**Available data**
+--

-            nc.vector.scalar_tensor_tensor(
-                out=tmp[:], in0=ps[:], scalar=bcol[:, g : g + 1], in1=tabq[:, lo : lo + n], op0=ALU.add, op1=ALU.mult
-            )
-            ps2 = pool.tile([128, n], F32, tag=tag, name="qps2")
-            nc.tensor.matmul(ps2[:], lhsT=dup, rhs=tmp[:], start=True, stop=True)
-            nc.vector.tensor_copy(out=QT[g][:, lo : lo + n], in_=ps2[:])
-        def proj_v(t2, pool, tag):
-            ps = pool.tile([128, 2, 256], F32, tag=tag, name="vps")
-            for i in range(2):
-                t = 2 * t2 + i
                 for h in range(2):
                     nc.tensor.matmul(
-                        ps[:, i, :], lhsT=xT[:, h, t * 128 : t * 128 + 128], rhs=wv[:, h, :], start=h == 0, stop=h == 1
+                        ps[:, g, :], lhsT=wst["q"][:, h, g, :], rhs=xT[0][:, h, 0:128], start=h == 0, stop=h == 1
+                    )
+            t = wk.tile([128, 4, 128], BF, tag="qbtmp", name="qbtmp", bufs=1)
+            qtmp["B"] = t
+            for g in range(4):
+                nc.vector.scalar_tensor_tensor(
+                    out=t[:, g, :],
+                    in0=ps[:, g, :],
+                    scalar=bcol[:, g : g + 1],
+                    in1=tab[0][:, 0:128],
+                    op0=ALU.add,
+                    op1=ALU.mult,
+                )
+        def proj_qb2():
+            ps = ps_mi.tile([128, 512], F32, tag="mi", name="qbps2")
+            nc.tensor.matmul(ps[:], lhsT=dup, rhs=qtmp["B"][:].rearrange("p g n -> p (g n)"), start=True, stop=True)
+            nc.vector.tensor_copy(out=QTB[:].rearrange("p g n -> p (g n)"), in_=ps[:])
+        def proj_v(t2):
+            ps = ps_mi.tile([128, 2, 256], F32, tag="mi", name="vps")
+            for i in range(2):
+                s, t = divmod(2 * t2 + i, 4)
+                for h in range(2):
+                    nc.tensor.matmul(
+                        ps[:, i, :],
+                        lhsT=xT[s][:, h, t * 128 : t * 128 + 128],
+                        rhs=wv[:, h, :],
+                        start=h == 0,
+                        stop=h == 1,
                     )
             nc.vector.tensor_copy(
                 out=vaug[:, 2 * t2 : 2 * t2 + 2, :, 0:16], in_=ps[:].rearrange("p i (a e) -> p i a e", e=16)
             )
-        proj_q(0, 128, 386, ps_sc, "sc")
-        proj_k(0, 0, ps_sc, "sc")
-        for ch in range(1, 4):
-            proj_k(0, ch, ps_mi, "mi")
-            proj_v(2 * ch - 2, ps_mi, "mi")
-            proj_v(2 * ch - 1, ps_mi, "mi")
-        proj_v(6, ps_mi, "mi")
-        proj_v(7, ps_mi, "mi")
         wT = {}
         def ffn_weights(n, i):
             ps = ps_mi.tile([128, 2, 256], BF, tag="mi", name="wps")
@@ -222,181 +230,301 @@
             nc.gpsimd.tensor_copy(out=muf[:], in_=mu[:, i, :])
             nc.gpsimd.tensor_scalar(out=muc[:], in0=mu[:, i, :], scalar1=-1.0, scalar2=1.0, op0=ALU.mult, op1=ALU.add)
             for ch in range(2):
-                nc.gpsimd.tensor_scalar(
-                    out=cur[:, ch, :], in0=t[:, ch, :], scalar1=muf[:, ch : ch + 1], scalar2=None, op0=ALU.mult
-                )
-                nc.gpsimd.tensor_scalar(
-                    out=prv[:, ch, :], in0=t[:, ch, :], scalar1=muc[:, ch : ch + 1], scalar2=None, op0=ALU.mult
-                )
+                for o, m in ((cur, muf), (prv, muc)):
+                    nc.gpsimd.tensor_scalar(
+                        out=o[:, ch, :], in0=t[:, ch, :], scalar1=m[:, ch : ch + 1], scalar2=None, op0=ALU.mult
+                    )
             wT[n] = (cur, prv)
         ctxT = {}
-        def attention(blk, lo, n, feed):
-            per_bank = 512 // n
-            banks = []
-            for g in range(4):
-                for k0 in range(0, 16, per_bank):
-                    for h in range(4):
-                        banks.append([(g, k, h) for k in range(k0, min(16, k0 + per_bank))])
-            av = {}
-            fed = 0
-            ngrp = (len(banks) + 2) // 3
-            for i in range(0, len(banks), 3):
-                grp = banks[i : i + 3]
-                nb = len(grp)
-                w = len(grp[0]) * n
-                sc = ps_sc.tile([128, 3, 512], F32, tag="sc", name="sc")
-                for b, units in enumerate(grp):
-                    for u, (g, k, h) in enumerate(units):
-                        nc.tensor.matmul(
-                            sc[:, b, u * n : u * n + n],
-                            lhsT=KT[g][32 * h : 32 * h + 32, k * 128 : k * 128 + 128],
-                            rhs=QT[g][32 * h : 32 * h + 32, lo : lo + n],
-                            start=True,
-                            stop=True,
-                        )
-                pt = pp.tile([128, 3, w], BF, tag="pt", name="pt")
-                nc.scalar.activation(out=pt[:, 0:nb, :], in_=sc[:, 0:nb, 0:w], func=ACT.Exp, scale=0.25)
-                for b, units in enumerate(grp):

+--

**Task directions**
Extract every line containing the string "banks" from the material.

**Answer space**
-            banks = []
-                        banks.append([(g, k, h) for k in range(k0, min(16, k0 + per_bank))])
-            ngrp = (len(banks) + 2) // 3
-            for i in range(0, len(banks), 3):
-                grp = banks[i : i + 3]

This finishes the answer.